Tutorial [EN] - IAAA-Lab/Butler GitHub Wiki

First of all, is creating the configuration file acording to this specification

For example:

dockerOS:
  name: ubuntu
  version: 14.04

crawlSystem:
    name: nutch
    version: 1.9
    seeds:
      - https://eina.unizar.es/
      - http://www.unizar.es/
    rounds: 2
    extraction: round
    infoCrawled: text
    queueMode: byHost

    #I don't need any optional configuration

This file is here [conf_tutorial.yml] (https://github.com/Shathe/101CrawlersWeb/blob/master/conf_tutorial.yml), in order to being able to use it, it must be at the same folder level than butler, like in this proyect.

Let's execute the Application executing this [script] (https://github.com/Shathe/101CrawlersWeb/blob/master/Shell.sh) in order to open the shell:

For this tutorial We are going to play the role of the User 1 and we are going to create our first crawl.

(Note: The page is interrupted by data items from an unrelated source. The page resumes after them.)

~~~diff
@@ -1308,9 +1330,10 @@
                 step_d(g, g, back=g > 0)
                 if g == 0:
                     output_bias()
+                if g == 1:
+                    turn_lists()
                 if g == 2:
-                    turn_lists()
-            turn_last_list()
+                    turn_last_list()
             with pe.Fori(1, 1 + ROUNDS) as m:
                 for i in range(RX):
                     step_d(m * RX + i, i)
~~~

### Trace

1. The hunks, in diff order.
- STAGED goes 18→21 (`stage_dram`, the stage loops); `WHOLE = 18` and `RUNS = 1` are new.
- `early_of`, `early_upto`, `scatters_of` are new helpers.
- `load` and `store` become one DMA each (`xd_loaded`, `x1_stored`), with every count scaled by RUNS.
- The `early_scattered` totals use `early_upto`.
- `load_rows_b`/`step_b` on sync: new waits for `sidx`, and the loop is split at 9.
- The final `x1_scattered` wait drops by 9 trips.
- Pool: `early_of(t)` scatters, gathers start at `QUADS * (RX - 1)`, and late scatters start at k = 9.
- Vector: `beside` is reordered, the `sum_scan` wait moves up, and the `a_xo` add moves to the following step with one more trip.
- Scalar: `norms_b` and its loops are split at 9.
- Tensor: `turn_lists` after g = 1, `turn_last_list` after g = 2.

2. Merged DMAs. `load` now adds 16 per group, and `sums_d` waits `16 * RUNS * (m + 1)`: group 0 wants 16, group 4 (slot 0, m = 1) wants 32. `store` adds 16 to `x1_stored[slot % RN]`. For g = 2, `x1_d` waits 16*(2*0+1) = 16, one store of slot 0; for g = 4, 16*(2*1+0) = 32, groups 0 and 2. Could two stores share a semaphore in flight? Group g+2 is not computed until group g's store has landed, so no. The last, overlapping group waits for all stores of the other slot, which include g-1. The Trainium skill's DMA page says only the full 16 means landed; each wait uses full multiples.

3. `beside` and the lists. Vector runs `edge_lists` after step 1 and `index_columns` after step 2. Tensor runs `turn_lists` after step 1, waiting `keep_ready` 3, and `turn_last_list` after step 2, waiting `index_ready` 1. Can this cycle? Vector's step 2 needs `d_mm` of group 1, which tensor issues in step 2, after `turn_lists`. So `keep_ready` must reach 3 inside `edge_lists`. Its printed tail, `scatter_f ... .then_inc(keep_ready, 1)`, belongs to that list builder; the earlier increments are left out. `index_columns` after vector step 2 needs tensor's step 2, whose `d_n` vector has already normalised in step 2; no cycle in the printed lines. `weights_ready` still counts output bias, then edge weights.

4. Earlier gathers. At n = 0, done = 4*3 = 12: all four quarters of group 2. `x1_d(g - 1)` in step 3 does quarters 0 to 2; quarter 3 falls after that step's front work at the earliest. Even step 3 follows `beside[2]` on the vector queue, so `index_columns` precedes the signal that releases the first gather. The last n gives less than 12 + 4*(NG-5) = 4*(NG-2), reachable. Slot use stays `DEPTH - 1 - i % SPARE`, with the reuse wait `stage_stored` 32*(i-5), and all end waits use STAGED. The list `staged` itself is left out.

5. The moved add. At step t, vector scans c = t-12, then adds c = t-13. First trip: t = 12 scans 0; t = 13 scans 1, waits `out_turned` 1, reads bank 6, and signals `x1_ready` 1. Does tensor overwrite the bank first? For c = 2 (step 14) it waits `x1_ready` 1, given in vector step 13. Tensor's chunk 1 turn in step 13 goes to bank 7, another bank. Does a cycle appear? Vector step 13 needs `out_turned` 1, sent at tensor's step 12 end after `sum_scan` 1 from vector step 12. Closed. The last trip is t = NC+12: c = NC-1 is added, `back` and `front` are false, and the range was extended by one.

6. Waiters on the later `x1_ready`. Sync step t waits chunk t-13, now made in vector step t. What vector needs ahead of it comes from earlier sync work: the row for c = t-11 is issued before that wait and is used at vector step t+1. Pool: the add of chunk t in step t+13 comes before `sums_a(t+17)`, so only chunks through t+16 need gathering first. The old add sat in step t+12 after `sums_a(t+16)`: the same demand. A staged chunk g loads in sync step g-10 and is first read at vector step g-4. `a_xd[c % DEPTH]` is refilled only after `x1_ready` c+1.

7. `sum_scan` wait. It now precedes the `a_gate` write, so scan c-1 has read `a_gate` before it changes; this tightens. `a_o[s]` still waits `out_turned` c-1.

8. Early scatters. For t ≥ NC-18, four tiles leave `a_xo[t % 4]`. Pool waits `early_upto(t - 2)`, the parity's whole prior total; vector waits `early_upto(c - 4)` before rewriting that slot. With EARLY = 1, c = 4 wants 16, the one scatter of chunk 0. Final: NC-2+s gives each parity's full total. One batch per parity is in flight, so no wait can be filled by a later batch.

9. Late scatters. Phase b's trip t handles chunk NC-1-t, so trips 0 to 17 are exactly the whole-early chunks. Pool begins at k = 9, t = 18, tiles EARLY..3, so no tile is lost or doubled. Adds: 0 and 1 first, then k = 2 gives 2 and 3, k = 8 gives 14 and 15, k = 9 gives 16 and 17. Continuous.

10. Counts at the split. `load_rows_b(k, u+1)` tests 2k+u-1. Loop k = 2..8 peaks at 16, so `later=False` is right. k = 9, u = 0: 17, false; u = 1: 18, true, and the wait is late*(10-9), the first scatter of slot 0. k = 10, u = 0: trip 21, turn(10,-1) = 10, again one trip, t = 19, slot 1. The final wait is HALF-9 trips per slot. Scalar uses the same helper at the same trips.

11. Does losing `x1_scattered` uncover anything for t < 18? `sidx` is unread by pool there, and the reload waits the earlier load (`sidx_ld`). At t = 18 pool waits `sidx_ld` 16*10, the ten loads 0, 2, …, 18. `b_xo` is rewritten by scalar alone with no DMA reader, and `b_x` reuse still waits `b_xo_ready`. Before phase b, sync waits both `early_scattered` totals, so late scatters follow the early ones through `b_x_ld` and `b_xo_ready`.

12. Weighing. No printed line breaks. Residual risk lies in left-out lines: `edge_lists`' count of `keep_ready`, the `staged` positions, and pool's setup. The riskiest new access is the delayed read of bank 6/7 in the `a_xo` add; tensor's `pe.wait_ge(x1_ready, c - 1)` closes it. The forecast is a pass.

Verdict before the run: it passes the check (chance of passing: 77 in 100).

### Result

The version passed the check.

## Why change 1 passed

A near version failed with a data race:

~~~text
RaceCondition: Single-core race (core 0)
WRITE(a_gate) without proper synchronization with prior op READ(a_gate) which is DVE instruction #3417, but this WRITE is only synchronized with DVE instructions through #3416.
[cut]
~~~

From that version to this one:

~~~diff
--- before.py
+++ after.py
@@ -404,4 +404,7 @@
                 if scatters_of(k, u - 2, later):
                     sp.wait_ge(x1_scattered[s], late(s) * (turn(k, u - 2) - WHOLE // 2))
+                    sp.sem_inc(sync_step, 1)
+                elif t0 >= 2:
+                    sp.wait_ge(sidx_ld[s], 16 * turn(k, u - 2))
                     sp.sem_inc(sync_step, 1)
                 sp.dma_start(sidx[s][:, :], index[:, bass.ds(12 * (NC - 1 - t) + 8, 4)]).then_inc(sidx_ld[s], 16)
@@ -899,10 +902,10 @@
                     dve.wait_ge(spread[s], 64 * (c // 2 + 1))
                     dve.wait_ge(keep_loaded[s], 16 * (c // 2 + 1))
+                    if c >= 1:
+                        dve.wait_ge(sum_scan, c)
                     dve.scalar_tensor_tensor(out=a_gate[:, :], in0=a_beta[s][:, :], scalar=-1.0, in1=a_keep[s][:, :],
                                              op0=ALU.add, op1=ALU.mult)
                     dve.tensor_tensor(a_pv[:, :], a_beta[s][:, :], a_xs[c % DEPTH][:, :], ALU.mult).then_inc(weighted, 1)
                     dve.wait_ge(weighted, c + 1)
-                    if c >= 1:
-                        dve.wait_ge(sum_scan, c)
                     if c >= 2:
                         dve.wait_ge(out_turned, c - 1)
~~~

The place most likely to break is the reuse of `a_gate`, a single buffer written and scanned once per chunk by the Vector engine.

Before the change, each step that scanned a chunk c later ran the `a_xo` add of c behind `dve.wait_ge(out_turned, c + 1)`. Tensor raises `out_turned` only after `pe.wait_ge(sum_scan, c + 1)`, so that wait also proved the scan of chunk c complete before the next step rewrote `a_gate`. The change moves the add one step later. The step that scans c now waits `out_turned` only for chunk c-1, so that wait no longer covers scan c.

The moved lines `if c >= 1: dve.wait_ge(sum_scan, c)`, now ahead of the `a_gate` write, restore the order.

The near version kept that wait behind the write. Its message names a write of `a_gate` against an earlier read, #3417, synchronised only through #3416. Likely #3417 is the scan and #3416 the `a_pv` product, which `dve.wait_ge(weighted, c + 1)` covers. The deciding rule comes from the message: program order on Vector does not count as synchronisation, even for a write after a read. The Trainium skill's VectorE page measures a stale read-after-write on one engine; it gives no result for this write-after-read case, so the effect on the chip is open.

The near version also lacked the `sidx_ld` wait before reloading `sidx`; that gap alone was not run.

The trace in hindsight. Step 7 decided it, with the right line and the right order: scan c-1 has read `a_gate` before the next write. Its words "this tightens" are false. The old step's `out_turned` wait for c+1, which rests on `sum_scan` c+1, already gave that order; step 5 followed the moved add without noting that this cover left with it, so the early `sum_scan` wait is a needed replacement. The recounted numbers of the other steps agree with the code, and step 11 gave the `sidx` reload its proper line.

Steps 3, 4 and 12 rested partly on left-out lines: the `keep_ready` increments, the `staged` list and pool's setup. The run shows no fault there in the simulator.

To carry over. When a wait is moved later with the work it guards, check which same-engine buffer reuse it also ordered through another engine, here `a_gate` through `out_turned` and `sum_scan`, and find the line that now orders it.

-1. Execute the configuration:

config --file conf_tutorial.yml --idProject 5

Expected output:

configurated successfully

In this step, the system will validate our file. If there is any error on the file, we will be warned about what error is and where the error is. If everything is OK, the system will create the required files for the crawl.

-2. Execute its building:

build --idProject 5 --imageName nueva

Expected output:

Image built successfully

In this step, the system will create the docker image (specified by the user in the configuration file) as well as the crawling system.

-3. Start docker:

start --containerName container --idProject 5 --imageName nueva

Expected output:

Container started

In this moment, the system has created the docker container which is running. But actually, the crawl is not, ony the Operating system so the next step is running the crawl.

This command works for restarting the container when it has been whether paused or stopped.

-4. Run the crawl:

run --containerName container --idProject 5 --imageName nueva

Expected output:

Crawler started

Now the crawl is running and it will keep doing it the number of rounds specified in the file, in our case this is 2. Now the only thing to do left is getting the crawled information.

We can extract this information whether the crawl has finished or not, Knowing this is a good thing, though.

-5. How can we know if the crawl has finished?:

We can execute the info command, let's see:

info --containerName container --idProject 5 --imageName nueva

Expected output:

The crawler is running

or the status of the container

status --containerName container --idProject 5 --imageName nueva

Expected output:

Running

We see the crawler in now running, let's wait some minutes [.. 10 minutes later..]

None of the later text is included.